No entanto, ele avalia como uma “incógnita” o estouro de novos
protestos de massas neste ano. “Desta vez tanto a esquerda institucional
que está no poder quanto os aparelhos repressivos que ela mal controla
estão vacinados. Na segunda vez é sempre diferente. Felizmente, talvez
não haja tempo do congresso promulgar a horrível lei antiterrorismo”,
afirma.
Para Gebrim, existe um clima de insatisfação com a Copa pelos gastos
considerados exagerados, que tem mexido com o imaginário popular,
especialmente com a ação de uma parte da mídia. “Atos ocorrerão, terão
grande visibilidade inclusive da mídia internacional. Se esses atos
massificarão é algo que depende do acaso, por exemplo, de uma possível
repressão, vítimas que despertem a solidariedade. Qualquer prognóstico
sobre a dimensão dos atos, neste momento, é precipitada”, pontua.
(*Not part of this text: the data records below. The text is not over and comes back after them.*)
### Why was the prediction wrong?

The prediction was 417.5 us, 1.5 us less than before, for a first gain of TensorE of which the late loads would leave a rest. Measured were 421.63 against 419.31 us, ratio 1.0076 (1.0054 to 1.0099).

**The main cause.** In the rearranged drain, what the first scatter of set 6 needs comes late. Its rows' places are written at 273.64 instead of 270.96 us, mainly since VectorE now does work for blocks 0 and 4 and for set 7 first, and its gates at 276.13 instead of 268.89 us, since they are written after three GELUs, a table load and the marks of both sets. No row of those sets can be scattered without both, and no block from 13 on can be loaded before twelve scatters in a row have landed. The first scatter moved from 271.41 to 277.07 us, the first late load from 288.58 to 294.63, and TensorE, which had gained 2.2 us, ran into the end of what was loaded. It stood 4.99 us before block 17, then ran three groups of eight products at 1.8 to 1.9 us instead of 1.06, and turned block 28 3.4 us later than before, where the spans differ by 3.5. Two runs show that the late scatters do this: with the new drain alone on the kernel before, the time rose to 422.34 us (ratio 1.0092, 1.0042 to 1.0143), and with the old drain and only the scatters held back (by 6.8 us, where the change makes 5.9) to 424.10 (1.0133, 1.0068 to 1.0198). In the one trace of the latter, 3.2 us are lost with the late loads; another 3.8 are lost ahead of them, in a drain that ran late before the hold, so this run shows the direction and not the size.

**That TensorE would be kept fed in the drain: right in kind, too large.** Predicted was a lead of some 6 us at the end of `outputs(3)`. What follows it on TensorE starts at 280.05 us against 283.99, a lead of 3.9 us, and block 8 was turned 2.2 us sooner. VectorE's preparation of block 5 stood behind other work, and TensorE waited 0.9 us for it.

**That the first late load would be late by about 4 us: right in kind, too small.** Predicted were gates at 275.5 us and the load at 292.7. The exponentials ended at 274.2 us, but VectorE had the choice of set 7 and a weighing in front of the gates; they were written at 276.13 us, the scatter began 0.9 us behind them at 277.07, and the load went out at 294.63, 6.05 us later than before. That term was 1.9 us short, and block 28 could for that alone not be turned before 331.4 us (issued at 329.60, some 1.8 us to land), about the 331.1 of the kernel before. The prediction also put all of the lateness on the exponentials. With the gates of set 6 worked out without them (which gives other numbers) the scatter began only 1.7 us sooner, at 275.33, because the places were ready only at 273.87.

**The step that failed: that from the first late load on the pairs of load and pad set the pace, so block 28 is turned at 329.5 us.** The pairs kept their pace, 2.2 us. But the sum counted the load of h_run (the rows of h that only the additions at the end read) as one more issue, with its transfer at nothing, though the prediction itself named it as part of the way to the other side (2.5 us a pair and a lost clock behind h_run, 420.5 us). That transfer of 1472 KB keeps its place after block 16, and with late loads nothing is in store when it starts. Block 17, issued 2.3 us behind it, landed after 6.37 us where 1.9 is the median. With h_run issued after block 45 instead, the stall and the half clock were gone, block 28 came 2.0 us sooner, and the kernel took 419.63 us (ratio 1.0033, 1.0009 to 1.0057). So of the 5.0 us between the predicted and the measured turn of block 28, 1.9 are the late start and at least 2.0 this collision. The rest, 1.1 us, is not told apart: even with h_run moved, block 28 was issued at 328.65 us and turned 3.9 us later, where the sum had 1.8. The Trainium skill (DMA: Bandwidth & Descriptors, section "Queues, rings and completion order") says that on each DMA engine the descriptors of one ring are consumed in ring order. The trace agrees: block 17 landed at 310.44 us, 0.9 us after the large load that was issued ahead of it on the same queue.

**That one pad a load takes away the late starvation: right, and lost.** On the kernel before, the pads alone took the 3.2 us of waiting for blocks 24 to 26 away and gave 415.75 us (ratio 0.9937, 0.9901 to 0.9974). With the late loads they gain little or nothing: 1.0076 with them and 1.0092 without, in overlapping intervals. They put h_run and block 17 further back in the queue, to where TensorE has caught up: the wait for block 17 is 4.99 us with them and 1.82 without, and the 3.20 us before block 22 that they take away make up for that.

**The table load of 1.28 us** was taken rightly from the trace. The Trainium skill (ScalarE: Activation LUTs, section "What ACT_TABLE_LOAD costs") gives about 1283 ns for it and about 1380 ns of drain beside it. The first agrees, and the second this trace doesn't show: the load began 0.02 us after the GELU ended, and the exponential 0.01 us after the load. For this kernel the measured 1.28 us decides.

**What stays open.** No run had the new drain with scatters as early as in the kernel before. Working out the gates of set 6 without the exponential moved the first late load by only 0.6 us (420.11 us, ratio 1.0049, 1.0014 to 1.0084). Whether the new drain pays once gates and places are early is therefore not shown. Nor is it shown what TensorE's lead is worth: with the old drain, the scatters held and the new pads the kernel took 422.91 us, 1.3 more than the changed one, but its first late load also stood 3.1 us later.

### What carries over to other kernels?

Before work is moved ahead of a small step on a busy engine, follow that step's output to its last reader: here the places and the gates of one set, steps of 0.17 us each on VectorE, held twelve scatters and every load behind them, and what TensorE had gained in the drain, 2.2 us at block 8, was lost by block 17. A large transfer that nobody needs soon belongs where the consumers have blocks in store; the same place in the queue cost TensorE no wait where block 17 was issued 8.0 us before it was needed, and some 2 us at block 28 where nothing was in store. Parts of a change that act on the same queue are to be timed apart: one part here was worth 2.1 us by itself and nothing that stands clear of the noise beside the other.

Com o fortalecimento da proposta da Constituinte e o ensaio de uma
reação política do governo e do PT, tendências da esquerda petista
promovem um ato em defesa da convocação de uma Assembleia Constituinte
Exclusiva e Soberana para o Sistema Político neste sábado em São Paulo.
“Chega desse Congresso balcão de negócios. O Supremo Tribunal
Federal prova a cada dia que está a serviço das elites. Essas
instituições não nos representam. No Plebiscito Popular de setembro,
exigiremos uma Constituinte Exclusiva e Soberana que faça a reforma
política, para abrir caminho às aspirações populares. Não há outro
meio!”, diz o manifesto de convocação do ato, que reúne assinaturas de
petistas e apoiadores que atuam como parlamentares, dirigentes de
movimentos sociais, na universidade e militantes de base. Será que o PT
está retomando a iniciativa política e se engajará nessa campanha?
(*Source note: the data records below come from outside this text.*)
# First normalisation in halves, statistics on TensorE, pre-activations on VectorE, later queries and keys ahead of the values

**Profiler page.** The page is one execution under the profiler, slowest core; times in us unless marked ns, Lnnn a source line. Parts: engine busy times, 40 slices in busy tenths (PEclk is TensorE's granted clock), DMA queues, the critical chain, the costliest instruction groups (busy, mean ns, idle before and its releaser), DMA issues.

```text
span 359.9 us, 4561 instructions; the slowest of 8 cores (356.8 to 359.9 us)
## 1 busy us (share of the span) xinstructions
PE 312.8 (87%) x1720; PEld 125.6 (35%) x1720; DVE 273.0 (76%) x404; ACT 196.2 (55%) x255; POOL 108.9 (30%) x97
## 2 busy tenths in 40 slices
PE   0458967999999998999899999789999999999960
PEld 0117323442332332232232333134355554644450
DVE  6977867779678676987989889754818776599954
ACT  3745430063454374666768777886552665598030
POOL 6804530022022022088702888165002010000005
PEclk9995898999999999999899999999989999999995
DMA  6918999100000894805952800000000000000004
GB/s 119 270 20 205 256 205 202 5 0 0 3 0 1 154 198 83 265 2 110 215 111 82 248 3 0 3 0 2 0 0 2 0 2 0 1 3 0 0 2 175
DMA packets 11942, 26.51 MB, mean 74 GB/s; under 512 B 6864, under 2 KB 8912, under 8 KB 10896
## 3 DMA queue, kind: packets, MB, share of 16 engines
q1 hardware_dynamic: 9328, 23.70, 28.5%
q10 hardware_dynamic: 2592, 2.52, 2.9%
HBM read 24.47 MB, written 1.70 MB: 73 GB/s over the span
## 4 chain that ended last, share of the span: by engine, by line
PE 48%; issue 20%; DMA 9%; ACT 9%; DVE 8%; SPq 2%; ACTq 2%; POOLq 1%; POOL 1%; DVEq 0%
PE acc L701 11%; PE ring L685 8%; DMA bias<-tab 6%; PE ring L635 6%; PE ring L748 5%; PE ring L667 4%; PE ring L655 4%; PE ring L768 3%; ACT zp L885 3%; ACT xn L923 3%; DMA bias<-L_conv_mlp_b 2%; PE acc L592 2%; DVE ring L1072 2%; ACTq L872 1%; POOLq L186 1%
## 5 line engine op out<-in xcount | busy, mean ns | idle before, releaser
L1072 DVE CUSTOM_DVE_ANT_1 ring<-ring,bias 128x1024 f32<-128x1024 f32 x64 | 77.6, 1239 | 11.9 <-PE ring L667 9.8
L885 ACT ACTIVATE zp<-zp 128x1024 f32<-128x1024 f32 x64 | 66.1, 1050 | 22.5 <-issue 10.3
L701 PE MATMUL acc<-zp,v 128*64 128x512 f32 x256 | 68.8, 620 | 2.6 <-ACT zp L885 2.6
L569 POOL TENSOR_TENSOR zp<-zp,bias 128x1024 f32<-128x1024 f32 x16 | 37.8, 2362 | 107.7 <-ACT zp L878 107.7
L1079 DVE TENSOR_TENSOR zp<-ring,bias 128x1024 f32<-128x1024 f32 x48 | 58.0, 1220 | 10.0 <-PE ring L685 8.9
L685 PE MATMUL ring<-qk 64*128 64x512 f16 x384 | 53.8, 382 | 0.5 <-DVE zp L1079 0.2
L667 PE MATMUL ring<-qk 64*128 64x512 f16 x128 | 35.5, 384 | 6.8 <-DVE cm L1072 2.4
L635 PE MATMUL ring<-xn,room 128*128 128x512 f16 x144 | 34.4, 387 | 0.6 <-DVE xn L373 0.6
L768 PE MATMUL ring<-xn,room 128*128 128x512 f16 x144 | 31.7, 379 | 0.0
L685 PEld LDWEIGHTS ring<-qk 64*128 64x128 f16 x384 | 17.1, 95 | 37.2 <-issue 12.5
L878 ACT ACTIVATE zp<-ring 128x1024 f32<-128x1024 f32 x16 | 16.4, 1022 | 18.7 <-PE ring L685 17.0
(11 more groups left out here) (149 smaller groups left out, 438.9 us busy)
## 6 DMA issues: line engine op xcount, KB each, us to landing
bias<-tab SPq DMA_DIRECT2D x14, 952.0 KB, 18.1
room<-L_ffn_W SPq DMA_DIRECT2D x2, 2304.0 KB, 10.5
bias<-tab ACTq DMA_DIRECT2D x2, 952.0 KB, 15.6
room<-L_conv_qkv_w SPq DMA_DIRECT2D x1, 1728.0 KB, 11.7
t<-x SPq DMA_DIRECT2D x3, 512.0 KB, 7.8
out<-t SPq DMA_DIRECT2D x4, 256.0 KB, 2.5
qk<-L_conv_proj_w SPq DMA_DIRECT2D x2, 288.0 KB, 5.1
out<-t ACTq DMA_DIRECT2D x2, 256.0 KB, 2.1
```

Segundo Renato Simões, o partido tem uma estrutura organizativa
grande e lenta, mas a campanha começa a entrar na pauta dos diretórios
municipais e zonais, o que dará uma grande capilaridade aos comitẽs. “O
plebiscito pela Constituinte é a única campanha com um eixo de massa que
o PT pode se engajar”, afirma.
“A campanha pela Constituinte é um balão de ensaio necessário. Se der
certo, a maioria do PT entra. Senão, fica restrito à esquerda petista.
Foi exatamente assim na campanha do impeachment de 1992. Mas lá o PT era
oposição e foi mais fácil radicalizar”, avalia Secco, que é filiado ao
partido e autor do livro “A História do PT”.